Download or read book House documents written by and published by . This book was released on 1891 with total page 1272 pages. Available in PDF, EPUB and Kindle. Book excerpt:
Download or read book The San Juan Chama Project written by Leah S. Glaser and published by . This book was released on 1998 with total page 38 pages. Available in PDF, EPUB and Kindle. Book excerpt:
Download or read book The U S Mexico Transborder Region written by Carlos G. Vélez-Ibáñez and published by University of Arizona Press. This book was released on 2017-04-11 with total page 409 pages. Available in PDF, EPUB and Kindle. Book excerpt: "One of the most complete collections of essays on U.S.-Mexico border studies"--Provided by publisher.

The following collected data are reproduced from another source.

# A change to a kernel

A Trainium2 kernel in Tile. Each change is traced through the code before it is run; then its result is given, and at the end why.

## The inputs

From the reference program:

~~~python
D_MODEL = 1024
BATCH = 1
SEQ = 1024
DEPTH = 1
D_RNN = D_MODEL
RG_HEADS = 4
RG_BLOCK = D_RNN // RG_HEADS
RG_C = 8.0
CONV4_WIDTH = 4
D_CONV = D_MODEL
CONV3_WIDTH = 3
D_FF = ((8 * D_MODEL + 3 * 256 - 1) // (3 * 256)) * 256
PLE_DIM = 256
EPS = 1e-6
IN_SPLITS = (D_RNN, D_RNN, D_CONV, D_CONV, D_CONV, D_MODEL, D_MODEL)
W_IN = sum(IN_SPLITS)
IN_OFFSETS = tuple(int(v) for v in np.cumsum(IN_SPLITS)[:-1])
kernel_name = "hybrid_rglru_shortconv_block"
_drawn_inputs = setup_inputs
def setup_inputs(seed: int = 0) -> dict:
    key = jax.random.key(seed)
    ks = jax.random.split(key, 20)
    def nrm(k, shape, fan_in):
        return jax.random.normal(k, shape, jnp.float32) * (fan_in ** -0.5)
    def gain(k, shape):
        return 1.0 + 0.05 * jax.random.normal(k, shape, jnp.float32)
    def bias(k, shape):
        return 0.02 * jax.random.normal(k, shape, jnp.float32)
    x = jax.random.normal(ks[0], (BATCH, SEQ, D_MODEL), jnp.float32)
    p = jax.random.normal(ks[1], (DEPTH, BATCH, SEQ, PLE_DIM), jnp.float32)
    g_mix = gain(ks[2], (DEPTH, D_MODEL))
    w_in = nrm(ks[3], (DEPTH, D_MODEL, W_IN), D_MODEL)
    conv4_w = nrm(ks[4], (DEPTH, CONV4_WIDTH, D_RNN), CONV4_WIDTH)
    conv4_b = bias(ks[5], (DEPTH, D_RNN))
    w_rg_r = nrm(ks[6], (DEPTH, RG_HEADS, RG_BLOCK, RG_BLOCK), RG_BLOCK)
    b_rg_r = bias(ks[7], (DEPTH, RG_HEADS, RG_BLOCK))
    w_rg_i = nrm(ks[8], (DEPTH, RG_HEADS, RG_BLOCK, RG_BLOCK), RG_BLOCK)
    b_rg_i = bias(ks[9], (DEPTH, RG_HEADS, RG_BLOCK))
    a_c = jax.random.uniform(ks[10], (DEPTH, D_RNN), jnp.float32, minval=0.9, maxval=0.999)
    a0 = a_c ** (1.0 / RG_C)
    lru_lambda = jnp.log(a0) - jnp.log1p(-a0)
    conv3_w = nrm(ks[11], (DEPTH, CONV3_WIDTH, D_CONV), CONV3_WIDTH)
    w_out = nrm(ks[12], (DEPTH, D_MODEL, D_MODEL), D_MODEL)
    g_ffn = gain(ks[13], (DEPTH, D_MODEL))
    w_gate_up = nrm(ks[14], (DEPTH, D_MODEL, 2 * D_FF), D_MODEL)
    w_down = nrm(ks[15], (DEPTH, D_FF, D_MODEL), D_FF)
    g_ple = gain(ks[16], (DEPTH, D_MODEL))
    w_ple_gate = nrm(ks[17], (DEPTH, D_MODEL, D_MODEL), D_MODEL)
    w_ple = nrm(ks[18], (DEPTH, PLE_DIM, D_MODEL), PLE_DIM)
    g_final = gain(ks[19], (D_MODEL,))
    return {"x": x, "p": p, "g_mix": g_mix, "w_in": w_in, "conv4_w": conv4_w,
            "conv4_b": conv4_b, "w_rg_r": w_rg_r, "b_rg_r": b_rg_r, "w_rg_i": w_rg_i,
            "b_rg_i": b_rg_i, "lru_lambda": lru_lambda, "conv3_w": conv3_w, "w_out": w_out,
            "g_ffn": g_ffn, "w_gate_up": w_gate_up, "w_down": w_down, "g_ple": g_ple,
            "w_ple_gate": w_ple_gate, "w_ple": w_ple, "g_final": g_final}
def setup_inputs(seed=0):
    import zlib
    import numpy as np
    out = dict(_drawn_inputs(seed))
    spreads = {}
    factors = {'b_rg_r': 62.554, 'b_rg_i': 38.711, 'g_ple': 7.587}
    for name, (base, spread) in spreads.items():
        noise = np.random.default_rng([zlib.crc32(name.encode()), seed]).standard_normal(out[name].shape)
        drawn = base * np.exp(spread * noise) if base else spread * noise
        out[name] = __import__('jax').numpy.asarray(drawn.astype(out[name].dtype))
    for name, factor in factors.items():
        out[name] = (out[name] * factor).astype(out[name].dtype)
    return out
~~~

Download or read book Beliefs and Holy Places written by James S. Griffith and published by University of Arizona Press. This book was released on 1993-09-01 with total page 242 pages. Available in PDF, EPUB and Kindle. Book excerpt: The region once known as Pimer’a AltaÑnow southern Arizona and northern SonoraÑhas for more than three centuries been a melting pot for the beliefs of native Tohono O'odham and immigrant Yaquis and those of colonizing Spaniards and Mexicans. One need look no further than the roadside crosses along desert highways or the diversity of local celebrations to sense the richness of this cultural commingling. Folklorist Jim Griffith has lived in the Pimer’a Alta for more than thirty years, visiting its holy places and attending its fiestas, and has uncovered a background of belief, tradition, and history lying beneath the surface of these cultural expressions. In Beliefs and Holy Places, he reveals some of the supernaturally sanctioned relationships that tie people to places within that region, describing the cultural and religious meanings of locations and showing how bonds between people and places have in turn created relationships between places, a spiritual geography undetectable on physical maps. Throughout the book, Griffith shows how culture moves from legend to art to belief to practice, all the while serving as a dynamic link between past and future. Now as the desert gives way to newcomers, Griffith's book offers visitors and residents alike a rare opportunity to share in these rich traditions.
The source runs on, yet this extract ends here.